You can increase the route time to live if you find that communication sessions are lost after a failover so that the primary unit can use synchronized routes that are already in the routing table, instead of waiting to acquire new routes.
Change the time between routing updates
Change the route-hold time to change the time that the primary unit waits between sending routing table updates to subordinate units. The route hold range is 0 to 3600 seconds. The default route hold time is 10 seconds.
To avoid flooding routing table updates to subordinate units, set route-hold to a relatively long time to prevent subsequent updates from occurring too quickly. Flooding routing table updates can affect cluster performance if a great deal of routing information is synchronized between cluster units. Increasing the time between updates means that this data exchange will not have to happen so often.
The route-hold time should be coordinated with the route-wait time.
Change the time the primary unit waits after receiving a routing update
Change the route-wait time to change how long the primary unit waits after receiving routing updates before sending the updates to the subordinate units.
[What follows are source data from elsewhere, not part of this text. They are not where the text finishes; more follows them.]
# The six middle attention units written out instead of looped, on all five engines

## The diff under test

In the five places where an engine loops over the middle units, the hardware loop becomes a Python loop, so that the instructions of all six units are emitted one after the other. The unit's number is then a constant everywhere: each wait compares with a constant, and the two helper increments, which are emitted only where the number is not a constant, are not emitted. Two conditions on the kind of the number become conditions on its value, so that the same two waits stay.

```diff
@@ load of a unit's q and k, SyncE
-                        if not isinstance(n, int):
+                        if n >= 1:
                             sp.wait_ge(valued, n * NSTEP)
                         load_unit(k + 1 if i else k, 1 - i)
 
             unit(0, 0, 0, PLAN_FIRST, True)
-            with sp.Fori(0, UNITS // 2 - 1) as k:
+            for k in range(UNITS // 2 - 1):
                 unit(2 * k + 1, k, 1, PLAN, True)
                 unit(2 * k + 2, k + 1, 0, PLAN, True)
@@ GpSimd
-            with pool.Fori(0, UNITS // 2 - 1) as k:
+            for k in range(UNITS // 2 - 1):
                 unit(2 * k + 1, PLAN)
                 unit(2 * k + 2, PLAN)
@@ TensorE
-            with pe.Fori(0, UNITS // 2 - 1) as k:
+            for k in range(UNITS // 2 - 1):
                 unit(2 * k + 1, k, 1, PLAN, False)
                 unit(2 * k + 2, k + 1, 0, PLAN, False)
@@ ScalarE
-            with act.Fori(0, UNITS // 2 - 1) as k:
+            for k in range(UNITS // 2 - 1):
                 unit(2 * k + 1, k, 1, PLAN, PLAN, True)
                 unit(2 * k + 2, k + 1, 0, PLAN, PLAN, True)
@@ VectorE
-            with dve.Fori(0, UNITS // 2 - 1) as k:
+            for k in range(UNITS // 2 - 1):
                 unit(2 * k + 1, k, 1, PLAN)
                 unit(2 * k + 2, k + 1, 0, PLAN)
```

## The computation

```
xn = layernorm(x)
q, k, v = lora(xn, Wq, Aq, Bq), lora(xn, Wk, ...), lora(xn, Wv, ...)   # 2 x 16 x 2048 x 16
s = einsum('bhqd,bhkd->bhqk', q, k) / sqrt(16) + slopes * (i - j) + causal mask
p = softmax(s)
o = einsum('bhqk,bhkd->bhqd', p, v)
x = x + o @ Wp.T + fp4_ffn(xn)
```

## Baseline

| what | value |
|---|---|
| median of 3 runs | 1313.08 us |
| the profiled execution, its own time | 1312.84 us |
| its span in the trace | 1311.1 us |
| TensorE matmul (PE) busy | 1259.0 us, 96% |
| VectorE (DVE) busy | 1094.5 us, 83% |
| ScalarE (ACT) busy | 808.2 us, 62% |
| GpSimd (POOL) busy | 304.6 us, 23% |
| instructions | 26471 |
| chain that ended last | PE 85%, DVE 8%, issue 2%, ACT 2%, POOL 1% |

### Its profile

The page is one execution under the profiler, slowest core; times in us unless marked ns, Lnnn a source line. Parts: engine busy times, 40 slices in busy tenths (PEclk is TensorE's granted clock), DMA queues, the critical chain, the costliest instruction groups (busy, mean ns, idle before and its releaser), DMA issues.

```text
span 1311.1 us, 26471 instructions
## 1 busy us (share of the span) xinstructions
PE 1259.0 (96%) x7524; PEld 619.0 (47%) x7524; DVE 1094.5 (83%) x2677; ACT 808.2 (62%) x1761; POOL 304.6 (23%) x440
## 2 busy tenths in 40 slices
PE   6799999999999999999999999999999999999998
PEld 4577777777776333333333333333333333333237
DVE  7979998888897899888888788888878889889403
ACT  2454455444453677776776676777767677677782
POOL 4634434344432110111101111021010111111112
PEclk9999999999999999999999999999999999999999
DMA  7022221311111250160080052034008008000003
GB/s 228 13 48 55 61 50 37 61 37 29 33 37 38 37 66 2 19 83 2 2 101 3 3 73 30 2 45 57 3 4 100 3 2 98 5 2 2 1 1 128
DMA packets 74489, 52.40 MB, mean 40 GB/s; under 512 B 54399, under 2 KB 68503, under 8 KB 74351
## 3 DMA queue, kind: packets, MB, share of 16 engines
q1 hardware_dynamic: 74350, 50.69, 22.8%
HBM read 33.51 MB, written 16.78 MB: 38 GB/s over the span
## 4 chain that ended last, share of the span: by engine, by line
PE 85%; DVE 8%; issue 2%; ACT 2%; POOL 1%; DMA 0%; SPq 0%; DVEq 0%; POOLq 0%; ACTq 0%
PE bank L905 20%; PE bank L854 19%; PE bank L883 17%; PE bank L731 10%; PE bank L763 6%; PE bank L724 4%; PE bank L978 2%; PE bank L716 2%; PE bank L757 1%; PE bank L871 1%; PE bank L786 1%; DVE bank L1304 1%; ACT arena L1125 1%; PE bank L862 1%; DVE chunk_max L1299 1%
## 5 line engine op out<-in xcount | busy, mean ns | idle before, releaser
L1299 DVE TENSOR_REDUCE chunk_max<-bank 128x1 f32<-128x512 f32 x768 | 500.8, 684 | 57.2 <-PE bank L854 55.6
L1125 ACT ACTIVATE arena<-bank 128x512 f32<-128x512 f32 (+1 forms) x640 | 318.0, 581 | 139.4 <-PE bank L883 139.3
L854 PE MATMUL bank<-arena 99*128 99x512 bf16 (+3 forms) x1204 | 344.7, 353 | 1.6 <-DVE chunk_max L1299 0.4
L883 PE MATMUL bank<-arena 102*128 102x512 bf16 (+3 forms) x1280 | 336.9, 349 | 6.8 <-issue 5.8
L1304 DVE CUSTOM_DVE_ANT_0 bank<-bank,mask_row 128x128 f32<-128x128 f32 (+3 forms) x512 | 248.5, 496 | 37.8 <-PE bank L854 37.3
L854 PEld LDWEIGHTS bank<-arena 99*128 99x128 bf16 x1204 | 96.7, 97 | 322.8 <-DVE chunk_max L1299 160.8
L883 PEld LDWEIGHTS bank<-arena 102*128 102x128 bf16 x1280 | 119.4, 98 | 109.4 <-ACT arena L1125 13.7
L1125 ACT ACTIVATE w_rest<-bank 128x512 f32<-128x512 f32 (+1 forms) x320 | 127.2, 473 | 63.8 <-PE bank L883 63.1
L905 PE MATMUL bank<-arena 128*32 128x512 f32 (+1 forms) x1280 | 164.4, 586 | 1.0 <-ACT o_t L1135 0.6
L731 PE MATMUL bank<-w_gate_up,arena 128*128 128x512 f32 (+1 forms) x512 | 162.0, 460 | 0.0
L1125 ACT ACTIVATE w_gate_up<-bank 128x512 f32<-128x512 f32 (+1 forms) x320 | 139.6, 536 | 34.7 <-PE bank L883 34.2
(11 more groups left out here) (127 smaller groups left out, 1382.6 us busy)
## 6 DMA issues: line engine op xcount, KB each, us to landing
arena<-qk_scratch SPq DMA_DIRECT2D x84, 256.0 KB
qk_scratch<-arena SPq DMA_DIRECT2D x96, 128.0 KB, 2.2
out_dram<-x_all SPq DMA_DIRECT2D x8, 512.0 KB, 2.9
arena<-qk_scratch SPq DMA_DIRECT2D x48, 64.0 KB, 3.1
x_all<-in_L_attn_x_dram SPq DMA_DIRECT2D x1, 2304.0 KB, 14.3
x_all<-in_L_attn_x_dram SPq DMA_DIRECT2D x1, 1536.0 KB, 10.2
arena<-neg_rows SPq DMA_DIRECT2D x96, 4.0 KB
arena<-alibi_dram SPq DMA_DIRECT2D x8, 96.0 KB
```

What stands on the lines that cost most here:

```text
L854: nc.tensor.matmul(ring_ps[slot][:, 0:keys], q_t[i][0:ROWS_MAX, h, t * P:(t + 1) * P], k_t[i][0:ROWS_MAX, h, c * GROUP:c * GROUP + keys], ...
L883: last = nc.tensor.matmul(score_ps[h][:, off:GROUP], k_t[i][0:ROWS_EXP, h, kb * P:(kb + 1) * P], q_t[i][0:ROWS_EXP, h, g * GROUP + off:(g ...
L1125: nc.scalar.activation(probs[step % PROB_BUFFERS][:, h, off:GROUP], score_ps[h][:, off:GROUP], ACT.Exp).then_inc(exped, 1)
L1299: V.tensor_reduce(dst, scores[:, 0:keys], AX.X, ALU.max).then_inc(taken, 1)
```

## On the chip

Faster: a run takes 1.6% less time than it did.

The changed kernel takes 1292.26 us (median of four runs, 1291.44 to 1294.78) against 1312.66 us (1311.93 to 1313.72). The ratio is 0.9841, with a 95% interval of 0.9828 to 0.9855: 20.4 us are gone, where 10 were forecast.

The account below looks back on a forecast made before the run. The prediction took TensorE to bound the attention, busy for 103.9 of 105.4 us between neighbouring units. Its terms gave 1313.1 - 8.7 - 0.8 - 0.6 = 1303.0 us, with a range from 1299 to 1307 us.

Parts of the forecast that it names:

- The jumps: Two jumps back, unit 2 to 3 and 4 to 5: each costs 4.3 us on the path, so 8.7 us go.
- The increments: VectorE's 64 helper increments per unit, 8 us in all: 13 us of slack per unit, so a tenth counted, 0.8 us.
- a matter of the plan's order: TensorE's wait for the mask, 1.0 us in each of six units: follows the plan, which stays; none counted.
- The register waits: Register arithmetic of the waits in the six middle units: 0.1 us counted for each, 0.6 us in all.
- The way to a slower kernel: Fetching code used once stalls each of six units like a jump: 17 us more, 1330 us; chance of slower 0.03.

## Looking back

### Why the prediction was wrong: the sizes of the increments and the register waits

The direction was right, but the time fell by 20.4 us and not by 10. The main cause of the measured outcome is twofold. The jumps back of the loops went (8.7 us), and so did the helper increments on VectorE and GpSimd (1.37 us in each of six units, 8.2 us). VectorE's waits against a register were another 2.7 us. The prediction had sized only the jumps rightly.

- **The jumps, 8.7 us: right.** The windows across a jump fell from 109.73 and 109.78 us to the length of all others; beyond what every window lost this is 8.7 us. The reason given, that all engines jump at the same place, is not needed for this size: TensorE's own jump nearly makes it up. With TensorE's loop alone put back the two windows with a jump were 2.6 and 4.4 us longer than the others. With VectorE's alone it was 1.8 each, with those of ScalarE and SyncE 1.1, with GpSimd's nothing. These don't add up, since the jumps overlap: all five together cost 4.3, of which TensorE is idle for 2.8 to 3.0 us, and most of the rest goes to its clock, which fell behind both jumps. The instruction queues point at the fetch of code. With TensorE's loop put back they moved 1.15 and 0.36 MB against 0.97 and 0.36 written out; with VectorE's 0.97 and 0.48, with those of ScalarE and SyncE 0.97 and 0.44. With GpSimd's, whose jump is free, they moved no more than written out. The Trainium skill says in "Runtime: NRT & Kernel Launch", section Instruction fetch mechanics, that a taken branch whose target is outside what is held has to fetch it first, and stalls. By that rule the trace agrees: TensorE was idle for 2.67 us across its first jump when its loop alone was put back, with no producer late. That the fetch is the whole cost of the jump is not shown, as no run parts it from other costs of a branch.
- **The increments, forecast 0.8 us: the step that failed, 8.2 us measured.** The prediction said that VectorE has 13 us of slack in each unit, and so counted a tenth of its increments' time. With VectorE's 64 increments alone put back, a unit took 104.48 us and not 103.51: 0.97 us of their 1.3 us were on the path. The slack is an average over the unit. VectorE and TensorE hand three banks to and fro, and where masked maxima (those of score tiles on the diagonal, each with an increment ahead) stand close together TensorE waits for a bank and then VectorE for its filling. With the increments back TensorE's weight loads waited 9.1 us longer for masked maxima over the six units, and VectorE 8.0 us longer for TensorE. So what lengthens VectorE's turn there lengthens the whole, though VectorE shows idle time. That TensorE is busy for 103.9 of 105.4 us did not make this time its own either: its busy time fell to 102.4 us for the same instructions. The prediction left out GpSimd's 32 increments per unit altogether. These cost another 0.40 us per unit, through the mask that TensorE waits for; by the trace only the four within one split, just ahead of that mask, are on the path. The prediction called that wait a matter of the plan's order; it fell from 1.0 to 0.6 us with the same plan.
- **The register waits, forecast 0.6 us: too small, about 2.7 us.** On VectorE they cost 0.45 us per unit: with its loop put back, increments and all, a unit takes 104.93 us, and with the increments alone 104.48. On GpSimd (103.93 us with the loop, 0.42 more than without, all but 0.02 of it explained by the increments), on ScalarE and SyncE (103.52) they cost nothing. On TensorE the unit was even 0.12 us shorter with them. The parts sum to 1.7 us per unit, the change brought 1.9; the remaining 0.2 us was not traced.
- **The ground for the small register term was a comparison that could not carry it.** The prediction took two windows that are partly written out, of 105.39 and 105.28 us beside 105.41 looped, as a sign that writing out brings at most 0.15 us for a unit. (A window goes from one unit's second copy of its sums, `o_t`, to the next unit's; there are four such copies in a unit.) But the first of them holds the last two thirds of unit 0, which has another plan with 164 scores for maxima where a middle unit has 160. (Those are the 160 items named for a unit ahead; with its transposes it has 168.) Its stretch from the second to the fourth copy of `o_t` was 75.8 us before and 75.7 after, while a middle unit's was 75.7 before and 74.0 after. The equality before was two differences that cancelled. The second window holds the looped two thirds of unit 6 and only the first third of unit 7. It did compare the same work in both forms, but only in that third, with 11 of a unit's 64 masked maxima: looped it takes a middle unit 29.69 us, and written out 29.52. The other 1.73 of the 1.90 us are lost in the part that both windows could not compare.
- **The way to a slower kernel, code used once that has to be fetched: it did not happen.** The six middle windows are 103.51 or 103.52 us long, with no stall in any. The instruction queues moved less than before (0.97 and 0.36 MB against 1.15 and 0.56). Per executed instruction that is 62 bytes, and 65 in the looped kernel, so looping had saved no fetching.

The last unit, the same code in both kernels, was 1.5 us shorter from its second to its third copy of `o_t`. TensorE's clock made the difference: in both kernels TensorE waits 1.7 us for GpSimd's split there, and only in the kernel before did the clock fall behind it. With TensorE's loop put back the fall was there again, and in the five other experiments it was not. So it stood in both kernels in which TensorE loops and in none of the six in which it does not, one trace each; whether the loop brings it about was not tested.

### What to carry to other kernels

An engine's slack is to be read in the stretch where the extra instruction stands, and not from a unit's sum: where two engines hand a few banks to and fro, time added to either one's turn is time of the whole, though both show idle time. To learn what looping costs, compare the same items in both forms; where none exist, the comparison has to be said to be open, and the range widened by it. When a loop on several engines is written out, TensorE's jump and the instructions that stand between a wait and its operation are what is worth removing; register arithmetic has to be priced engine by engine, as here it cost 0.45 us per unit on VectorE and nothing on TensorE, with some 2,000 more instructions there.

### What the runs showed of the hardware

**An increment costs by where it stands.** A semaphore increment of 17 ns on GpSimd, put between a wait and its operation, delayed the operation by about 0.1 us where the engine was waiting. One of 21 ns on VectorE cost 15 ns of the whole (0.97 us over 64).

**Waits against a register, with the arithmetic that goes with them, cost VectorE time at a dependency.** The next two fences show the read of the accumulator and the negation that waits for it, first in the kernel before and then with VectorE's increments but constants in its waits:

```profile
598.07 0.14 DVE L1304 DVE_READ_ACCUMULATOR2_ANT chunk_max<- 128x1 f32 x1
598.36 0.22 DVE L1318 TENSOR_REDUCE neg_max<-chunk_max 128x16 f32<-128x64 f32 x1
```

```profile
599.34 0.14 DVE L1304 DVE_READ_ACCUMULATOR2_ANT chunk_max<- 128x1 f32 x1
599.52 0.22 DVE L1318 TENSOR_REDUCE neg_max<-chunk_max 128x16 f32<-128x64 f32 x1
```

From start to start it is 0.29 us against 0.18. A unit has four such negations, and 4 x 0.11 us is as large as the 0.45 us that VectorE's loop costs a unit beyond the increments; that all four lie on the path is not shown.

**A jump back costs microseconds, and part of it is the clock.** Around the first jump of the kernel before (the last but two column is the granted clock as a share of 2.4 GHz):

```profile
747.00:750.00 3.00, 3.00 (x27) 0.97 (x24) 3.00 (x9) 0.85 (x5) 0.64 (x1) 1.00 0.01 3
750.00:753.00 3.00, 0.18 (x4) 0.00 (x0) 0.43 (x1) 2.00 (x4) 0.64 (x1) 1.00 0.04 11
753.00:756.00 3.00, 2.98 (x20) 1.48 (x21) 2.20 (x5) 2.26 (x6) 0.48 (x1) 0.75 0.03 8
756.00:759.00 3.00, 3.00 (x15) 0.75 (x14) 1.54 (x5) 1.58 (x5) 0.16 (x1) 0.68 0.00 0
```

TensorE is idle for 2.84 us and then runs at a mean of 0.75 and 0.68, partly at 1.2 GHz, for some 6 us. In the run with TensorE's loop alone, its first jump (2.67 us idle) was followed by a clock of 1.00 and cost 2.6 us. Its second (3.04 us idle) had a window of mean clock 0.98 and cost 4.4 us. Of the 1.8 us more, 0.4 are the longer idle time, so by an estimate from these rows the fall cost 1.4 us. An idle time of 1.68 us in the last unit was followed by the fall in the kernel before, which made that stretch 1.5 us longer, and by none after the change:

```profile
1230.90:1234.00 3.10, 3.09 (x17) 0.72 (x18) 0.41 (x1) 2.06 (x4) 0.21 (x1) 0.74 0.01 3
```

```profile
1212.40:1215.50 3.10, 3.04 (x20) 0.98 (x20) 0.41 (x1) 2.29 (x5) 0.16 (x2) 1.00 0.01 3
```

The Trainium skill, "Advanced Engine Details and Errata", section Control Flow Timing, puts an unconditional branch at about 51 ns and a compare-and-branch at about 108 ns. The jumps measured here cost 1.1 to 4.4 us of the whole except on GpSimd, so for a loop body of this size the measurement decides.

For quick routing table updates to occur, set route-wait to a relatively short time so that the primary unit does not hold routing table changes for too long before updating the subordinate units.
The route-wait range is 0 to 3600 seconds. The default route-wait is 0 seconds.
Normally, because the route-wait time is 0 seconds the primary unit sends routing table updates to the subordinate units every time its routing table changes.
Once a routing table update is sent, the primary unit waits the route-hold time before sending the next update.
Usually routing table updates are periodic and sporadic. Subordinate units should receive these changes as soon as possible so route-wait is set to 0 seconds. route-hold can be set to a relatively long time because normally the next route update would not occur for a while.
In some cases, routing table updates can occur in bursts. A large burst of routing table updates can occur if a router or a link on a network fails or changes. When a burst of routing table updates occurs, there is a potential that the primary unit could flood the subordinate units with routing table updates. Flooding routing table updates can affect cluster performance if a great deal of routing information is synchronized between cluster units. Setting route-wait to a longer time reduces the frequency of additional updates are and prevents flooding of routing table updates from occurring.